## What needs to be done:
Report the number of lines in the data below where the string "ScalarE" shows up, and only that number.

## Records supplied:
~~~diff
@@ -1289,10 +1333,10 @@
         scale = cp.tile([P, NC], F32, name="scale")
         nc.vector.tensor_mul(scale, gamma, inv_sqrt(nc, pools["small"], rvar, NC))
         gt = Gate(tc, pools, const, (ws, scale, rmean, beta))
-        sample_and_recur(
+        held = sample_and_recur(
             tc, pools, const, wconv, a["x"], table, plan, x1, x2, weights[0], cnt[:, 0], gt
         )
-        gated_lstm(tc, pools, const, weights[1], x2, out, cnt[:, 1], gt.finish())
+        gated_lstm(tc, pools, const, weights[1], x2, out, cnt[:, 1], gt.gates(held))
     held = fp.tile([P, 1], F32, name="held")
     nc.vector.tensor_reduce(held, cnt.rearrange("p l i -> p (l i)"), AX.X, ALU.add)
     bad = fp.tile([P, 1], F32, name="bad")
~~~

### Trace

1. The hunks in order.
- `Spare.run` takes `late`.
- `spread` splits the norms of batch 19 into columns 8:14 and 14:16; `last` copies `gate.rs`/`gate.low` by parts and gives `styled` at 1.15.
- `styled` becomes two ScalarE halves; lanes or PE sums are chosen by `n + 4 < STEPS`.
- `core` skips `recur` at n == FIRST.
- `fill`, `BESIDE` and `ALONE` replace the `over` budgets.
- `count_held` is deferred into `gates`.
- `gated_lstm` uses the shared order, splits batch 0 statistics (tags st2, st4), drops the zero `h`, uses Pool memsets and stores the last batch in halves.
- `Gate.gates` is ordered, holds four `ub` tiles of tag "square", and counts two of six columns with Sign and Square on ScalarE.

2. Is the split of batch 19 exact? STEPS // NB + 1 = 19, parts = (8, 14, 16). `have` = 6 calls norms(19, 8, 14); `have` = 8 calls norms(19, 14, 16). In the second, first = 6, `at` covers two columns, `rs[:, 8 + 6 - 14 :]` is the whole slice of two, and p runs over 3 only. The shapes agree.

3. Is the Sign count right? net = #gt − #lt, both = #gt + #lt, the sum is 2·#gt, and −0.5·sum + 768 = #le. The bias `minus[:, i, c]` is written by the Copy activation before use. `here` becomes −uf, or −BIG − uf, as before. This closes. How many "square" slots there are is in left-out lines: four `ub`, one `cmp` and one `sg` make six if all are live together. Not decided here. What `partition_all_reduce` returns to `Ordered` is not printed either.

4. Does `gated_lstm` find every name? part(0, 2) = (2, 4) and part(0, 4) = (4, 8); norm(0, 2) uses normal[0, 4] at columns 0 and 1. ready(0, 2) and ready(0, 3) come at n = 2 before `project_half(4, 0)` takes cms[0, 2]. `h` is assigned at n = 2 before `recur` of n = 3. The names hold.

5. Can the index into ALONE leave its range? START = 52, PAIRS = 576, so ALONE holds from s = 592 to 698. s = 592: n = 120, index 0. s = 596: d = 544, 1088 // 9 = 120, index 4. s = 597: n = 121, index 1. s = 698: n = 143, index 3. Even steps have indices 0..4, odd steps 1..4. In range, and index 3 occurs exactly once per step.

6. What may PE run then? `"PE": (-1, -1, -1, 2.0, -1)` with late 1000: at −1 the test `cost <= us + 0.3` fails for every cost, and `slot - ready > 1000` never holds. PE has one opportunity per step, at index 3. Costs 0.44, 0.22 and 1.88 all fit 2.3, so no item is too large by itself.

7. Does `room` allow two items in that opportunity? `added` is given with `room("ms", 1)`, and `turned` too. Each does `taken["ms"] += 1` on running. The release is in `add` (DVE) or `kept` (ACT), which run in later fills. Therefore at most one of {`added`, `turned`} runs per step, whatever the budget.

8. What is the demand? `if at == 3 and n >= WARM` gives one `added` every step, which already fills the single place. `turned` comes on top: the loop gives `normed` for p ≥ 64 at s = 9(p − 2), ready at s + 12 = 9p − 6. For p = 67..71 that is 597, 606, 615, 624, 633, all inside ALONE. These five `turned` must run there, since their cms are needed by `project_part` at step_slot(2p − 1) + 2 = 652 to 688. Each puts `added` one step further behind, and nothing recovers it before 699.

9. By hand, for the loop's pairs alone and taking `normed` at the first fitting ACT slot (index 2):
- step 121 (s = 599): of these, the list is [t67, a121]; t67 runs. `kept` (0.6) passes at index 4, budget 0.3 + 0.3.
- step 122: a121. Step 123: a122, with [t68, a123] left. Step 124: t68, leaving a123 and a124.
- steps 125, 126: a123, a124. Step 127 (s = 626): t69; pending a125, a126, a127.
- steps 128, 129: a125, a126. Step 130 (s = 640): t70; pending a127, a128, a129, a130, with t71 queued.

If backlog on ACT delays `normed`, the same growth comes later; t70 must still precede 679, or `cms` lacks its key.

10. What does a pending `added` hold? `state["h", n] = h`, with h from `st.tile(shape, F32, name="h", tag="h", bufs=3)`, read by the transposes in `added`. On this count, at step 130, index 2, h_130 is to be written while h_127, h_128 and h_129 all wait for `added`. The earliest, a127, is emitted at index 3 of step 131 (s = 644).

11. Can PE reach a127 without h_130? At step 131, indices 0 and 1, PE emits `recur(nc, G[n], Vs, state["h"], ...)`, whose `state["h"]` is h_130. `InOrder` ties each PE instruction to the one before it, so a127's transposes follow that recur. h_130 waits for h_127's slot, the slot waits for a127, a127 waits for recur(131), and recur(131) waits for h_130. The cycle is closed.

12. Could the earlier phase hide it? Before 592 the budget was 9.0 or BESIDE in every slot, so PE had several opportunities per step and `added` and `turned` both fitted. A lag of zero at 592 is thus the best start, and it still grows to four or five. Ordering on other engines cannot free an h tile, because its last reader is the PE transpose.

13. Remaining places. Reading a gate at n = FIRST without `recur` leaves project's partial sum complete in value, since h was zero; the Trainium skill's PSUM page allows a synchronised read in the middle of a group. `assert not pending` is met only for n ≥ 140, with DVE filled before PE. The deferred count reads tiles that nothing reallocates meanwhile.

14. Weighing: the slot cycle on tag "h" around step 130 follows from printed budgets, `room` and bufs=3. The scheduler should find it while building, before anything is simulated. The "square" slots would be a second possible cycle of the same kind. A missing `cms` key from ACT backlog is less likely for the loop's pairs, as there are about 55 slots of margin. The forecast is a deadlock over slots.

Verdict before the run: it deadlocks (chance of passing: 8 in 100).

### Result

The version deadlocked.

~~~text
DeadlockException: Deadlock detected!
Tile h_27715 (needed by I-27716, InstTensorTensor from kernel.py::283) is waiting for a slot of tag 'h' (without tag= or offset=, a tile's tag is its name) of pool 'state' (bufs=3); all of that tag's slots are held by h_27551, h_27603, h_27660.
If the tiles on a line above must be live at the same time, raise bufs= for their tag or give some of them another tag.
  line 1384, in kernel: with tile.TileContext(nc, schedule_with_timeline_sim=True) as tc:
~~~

## Response to the task:
2